Confidences or secrets necessary to establish or collect a reasonable fee, defend against a false accusation of wrongful conduct, or prevent the conviction of one wrongfully accused of crime, when permitted by a Court order confirming the justice and necessity of disclosure.

Disclosure by an attorney on his own behalf under [the preceding section] shall be reviewed by the appropriate bar association to determine its ethical propriety. A final judgment against an attorney claiming compensation or in favor of one accusing an attorney of wrongful conduct shall create a presumption that disclosure was unethical and in violation of the Code.

Does this revision adequately address and solve the problems posed by the current rules? Can you formulate a better rule?

d. Disclosure Permitted by the Rules or Required by Law or Court Order:

The Code contained an express provision, DR 4-101(c) (2), that permitted an attorney to disclose confidences or secrets where required by law or allowed by the Code. The Model Rules do not, within Rule 1.6 itself, contain a similar provision. The Commentary indicates that a "lawyer must comply with the final orders of a court or other tribunal of competent jurisdiction requiring the lawyer to give information about the client," ¶ 19, and that, in addition to specific provisions of the Rules that mandate or permit disclosure, "a lawyer may be obligated or permitted by other provisions of law to give information about a client." ¶ 20. The Commentary further adds that "[w]hether another provision of law supersedes Rule 1.6 is a matter of interpretation beyond the scope of these Rules, but a presumption should exist against supersession." Id.

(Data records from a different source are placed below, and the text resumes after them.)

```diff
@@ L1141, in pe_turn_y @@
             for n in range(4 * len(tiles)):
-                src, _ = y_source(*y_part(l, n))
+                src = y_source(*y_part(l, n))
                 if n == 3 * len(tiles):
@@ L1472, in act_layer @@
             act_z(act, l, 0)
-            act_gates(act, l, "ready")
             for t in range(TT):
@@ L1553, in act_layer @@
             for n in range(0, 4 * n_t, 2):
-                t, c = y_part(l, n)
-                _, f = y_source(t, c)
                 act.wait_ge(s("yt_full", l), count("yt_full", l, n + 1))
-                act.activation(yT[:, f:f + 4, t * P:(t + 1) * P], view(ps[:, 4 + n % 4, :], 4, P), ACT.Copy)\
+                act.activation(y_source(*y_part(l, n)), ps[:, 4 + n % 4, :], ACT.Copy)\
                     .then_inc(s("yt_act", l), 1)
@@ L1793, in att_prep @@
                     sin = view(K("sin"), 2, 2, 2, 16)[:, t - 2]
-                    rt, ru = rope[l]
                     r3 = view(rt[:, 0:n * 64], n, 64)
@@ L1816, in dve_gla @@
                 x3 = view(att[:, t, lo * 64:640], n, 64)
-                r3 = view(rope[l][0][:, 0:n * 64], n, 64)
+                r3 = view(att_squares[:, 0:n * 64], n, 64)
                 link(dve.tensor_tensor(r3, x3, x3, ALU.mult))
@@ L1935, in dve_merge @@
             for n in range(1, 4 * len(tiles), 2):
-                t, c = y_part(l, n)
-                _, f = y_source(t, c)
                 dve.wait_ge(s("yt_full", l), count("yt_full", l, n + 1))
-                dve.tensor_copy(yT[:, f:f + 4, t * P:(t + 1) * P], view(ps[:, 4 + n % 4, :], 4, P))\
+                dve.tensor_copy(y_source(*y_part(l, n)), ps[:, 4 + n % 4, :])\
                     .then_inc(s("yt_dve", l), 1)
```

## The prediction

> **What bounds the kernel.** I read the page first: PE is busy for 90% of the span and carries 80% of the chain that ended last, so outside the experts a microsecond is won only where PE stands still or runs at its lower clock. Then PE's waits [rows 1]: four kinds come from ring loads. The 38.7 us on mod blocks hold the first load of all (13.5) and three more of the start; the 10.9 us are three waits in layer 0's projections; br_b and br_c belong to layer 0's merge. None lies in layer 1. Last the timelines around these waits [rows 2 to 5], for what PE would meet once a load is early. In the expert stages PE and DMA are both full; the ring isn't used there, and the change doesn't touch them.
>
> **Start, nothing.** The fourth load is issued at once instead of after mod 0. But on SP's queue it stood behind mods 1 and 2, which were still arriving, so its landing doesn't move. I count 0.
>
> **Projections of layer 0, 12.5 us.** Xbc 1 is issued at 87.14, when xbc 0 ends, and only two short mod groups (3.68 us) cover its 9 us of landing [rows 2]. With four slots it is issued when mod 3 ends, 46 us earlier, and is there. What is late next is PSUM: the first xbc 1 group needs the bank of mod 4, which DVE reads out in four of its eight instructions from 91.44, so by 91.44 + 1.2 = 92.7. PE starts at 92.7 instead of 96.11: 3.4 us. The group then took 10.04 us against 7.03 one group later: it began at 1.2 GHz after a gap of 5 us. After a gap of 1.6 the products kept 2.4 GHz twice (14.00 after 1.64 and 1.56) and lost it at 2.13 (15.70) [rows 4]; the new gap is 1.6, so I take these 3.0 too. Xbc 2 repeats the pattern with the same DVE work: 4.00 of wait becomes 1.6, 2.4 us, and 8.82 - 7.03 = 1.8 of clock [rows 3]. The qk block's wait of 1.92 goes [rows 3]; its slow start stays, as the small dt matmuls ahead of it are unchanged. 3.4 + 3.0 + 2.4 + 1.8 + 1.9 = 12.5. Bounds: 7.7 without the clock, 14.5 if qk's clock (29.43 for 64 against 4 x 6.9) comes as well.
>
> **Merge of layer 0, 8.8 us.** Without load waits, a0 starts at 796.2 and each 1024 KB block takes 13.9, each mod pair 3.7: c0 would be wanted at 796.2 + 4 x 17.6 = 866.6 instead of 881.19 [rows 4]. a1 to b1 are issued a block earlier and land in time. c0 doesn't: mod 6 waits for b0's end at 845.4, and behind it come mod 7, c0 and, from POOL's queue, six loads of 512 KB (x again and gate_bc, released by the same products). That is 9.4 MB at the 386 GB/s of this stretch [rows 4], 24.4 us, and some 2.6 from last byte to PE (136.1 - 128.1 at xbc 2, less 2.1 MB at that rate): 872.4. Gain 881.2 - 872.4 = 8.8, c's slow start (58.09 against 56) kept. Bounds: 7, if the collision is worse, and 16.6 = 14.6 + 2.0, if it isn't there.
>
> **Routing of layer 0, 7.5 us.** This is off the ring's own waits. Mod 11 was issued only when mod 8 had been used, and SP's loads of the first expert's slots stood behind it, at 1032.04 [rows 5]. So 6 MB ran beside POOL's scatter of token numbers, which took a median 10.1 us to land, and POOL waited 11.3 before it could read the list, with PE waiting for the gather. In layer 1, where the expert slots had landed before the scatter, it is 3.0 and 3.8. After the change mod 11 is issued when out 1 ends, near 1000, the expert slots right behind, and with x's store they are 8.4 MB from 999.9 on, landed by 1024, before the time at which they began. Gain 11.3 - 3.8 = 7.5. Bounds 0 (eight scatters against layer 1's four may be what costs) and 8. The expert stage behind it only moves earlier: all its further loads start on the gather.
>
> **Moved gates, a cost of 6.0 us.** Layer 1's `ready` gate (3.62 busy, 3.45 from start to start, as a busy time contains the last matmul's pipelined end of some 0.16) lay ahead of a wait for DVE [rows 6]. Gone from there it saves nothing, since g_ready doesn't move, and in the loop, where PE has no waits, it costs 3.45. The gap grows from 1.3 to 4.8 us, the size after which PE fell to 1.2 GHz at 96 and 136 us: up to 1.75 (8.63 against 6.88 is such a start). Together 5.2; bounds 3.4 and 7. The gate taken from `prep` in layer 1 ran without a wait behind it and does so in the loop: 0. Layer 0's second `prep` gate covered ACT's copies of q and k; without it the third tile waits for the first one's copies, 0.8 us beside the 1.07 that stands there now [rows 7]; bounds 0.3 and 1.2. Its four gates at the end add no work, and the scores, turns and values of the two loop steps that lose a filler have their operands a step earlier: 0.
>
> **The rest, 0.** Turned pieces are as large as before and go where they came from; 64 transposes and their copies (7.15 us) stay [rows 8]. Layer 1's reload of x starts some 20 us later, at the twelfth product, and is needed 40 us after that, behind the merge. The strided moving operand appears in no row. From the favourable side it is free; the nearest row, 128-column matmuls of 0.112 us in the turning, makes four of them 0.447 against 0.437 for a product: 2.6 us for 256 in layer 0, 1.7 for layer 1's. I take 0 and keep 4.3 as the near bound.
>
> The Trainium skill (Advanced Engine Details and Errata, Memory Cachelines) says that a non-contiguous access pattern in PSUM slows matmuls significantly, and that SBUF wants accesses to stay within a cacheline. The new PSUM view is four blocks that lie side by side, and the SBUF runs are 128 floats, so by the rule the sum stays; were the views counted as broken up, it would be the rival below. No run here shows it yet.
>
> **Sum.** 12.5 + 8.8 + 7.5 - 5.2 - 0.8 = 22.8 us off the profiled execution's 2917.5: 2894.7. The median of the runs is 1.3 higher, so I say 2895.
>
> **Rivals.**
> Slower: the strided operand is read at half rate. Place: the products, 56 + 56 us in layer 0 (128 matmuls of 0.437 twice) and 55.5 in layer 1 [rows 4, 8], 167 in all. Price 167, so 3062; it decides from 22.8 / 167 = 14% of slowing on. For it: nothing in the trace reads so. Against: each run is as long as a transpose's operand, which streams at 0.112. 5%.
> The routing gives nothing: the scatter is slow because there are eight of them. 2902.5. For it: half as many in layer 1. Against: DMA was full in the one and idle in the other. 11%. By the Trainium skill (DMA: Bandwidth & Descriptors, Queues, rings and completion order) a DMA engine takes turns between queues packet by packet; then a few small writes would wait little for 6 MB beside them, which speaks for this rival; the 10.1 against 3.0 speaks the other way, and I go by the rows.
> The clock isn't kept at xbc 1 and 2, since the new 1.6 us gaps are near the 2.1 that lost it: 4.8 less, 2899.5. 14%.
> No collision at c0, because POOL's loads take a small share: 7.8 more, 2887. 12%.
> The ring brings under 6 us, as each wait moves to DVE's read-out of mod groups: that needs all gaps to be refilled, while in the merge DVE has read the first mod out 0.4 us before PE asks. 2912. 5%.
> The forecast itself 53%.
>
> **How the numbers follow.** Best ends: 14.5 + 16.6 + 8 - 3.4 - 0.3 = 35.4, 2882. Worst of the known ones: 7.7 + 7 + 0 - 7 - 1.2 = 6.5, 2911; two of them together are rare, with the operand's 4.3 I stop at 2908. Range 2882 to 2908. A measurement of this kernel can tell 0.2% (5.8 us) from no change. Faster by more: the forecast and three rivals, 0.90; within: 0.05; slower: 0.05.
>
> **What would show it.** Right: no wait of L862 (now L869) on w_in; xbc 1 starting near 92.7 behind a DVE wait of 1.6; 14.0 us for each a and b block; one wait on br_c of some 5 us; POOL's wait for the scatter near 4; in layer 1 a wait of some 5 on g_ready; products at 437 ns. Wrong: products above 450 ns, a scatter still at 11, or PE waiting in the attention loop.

Whether the Rules or the policies underlying them would prevent a citation of contempt for failure to comply with a court order is not clear, but the probable answer is no. Nor is it likely that the Rules or their underlying policy of confidentiality would prevent the application of criminal sanctions against an attorney who refused to disclose information required by law. In a case involving an attorney who was charged with a public health violation for failing to disclose the location of a body he learned in a confidential communication from his client (a defendant on trial for murder) and for failing to provide burial, the New York Court dismissed the indictment, finding the confidentiality claim outweighed the "trivia of a pseudo-criminal statute," People v. Belge, 372 N.Y.S.2d 798 (1975). The court speculated, however, that it would have had more difficulty had the charge been obstruction of justice.

The best course of action for an attorney faced with what he or she considers an erroneous, although binding, order to disclose client confidences or produce protected documents would be to attempt to appeal the decision rather than comply. See Note, Attorney-Client Privilege - Contempt: The Dilemma in Nondisclosure of Possibly Privileged Information, 45 Wash. L. Rev. 181 (1970); see also ABA Formal Op. 94-385 (1994), which requires a lawyer receiving a subpoena to attempt to limit the request on any legitimate grounds. If the ultimate decision goes against the attorney, however, failure to comply could lead to both contempt and discipline, and compliance at that point is appropriate. See Restatement § 115, which allows disclosure when required by law "after the lawyer takes reasonably appropriate steps to assert that the information is privileged or otherwise protected against disclosure."

Note that, while generally the Model Rules do not require disclosure by their own terms, Rule 3.3 directly overrides confidentiality and may require that the lawyer reveal confidential information in some circumstances. Where this rule is involved, disclosure may be mandatory. This Rule will be discussed at length in the next section.